Source records:
= = = = = = =

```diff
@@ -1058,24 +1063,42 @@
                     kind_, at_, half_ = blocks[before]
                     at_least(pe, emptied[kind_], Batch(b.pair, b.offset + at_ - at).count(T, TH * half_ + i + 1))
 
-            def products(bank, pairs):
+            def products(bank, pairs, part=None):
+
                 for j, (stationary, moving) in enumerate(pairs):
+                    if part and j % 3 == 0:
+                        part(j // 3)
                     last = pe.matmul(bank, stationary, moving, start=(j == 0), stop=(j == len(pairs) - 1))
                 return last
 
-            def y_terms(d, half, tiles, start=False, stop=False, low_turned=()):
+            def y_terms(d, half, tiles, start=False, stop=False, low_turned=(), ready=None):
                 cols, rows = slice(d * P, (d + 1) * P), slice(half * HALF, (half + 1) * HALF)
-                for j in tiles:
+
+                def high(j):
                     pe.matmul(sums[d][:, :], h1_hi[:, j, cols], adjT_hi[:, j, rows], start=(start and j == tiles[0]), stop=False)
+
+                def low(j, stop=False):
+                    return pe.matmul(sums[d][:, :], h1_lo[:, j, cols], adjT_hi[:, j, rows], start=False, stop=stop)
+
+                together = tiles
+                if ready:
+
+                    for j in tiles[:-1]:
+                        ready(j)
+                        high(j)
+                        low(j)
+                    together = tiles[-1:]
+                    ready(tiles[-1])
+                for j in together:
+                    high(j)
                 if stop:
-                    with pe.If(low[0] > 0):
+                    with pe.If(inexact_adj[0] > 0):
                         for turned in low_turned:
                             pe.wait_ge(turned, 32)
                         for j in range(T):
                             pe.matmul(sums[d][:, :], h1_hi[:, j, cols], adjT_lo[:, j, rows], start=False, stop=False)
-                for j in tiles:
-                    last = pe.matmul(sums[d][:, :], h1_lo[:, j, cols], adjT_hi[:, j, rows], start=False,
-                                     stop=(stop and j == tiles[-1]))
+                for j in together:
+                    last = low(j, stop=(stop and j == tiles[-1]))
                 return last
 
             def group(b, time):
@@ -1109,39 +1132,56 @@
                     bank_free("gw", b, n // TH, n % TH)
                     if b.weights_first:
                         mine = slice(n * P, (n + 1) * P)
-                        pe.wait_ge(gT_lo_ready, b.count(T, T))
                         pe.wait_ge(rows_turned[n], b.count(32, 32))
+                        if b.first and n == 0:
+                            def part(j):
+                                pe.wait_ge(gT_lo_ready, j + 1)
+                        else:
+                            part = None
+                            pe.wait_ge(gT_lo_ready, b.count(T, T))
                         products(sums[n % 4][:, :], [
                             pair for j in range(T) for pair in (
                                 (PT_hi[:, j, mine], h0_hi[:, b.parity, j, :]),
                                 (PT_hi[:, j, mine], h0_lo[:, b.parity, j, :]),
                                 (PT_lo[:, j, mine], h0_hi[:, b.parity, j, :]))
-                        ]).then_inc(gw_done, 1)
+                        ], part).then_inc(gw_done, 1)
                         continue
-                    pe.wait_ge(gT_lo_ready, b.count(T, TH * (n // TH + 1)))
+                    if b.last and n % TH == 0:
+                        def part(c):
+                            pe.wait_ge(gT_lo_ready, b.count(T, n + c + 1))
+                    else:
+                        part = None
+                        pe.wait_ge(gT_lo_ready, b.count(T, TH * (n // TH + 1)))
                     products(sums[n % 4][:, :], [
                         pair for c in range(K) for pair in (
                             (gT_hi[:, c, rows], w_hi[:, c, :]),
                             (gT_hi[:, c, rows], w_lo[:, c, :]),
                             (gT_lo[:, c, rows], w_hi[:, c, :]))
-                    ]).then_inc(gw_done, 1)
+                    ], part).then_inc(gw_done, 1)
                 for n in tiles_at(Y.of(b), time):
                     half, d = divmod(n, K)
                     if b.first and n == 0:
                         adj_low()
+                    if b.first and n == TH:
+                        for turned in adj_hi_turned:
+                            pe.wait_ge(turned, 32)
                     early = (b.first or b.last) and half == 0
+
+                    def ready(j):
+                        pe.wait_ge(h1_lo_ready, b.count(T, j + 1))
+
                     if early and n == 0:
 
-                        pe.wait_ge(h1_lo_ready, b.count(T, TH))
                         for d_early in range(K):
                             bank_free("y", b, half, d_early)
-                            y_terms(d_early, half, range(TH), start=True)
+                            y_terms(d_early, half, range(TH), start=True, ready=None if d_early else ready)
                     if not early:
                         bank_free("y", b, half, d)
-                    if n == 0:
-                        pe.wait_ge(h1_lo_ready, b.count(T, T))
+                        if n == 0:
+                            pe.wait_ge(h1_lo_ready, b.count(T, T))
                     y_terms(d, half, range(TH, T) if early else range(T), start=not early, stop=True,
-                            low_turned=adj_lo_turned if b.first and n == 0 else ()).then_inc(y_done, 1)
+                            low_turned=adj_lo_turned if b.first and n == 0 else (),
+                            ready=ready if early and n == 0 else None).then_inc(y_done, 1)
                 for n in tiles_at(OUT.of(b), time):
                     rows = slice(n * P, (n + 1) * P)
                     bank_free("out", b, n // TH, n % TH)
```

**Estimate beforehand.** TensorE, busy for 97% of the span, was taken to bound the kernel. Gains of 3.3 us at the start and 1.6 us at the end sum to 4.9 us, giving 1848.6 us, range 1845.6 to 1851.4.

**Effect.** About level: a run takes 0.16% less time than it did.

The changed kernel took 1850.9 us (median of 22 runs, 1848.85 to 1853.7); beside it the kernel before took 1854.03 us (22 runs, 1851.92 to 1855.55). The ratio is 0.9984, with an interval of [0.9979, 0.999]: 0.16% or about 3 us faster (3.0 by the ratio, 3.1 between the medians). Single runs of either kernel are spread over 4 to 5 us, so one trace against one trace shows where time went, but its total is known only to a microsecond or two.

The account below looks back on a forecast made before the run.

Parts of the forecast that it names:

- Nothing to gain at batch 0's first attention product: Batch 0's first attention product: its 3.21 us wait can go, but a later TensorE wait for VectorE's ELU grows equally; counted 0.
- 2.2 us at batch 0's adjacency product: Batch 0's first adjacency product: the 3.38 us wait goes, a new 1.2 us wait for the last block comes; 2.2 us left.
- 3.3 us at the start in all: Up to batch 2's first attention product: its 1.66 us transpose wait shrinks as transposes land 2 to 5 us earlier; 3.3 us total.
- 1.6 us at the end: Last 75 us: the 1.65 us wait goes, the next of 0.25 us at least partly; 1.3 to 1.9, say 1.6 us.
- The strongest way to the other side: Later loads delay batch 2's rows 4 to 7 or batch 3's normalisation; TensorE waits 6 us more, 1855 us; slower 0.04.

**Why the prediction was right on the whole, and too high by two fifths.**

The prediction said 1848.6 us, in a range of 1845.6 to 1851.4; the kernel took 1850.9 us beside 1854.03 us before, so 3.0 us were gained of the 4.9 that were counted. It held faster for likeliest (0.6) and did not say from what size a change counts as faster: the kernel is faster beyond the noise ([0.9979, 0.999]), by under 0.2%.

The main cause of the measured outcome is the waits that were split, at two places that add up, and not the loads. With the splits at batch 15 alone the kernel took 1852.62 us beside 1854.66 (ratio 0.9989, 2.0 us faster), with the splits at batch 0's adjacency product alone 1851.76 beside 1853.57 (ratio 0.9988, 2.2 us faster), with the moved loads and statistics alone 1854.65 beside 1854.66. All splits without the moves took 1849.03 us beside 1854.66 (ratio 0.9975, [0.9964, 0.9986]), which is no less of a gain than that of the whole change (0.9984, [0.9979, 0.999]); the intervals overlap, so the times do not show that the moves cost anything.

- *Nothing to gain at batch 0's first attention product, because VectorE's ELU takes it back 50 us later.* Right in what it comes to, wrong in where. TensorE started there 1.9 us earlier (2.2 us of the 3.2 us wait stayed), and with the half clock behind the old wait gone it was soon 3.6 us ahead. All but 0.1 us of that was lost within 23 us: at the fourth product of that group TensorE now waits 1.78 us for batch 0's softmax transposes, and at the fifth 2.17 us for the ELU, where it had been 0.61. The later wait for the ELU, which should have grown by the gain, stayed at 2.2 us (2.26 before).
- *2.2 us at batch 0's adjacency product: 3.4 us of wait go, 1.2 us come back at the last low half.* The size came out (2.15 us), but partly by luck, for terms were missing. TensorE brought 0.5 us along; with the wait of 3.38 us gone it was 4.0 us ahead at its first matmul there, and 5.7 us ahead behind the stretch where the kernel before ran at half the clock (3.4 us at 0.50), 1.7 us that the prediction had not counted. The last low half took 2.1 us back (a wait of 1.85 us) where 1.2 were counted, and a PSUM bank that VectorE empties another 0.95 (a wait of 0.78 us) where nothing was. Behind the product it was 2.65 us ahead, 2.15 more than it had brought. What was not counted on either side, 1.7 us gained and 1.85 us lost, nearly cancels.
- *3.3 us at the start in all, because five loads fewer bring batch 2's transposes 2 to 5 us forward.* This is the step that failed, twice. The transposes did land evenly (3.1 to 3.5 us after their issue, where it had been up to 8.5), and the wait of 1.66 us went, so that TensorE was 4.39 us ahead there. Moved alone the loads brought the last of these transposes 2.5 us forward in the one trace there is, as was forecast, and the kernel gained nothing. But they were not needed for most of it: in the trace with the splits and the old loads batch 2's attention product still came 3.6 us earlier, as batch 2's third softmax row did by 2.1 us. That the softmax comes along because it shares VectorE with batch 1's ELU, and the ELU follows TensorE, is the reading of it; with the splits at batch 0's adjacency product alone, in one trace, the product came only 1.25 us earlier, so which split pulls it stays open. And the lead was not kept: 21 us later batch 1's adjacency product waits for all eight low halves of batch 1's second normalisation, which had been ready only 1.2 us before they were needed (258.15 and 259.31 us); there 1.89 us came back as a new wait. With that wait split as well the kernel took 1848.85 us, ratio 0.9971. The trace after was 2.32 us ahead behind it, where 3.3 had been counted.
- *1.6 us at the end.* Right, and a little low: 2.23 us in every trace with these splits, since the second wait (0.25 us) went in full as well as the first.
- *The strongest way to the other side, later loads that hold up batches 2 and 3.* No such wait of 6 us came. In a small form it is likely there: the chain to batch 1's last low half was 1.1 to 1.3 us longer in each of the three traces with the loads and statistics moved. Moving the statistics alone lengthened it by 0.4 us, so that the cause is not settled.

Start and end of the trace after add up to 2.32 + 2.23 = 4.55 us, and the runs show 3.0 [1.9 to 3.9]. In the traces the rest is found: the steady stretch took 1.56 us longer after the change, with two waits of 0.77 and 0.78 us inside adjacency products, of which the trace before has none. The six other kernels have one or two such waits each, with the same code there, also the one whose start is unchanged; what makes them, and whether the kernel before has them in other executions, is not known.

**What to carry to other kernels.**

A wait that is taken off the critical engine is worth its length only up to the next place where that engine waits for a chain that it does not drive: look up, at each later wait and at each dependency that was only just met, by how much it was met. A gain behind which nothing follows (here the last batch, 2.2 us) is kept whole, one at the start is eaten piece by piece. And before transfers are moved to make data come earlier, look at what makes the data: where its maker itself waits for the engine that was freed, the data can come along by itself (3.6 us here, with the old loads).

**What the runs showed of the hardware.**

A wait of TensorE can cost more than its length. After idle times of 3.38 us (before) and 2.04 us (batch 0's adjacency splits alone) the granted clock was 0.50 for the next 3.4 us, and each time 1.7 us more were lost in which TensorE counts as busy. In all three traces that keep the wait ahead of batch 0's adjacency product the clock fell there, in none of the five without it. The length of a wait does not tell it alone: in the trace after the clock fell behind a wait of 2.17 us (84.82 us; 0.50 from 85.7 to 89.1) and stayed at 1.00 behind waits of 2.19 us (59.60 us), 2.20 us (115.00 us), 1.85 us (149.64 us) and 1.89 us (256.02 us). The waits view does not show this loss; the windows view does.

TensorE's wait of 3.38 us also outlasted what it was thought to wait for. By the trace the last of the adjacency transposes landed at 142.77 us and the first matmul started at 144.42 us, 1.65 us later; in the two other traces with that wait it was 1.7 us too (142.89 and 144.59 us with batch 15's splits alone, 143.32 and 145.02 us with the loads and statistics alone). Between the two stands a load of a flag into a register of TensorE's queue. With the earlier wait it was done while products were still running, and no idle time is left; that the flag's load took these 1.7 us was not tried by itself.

= = = = = = =

What to work on
Reproduce the lines above, beginning at the line with "Start and end" and stopping after the line with "to other kernels.**", exactly as they are.

Task solution
Start and end of the trace after add up to 2.32 + 2.23 = 4.55 us, and the runs show 3.0 [1.9 to 3.9]. In the traces the rest is found: the steady stretch took 1.56 us longer after the change, with two waits of 0.77 and 0.78 us inside adjacency products, of which the trace before has none. The six other kernels have one or two such waits each, with the same code there, also the one whose start is unchanged; what makes them, and whether the kernel before has them in other executions, is not known.

**What to carry to other kernels.**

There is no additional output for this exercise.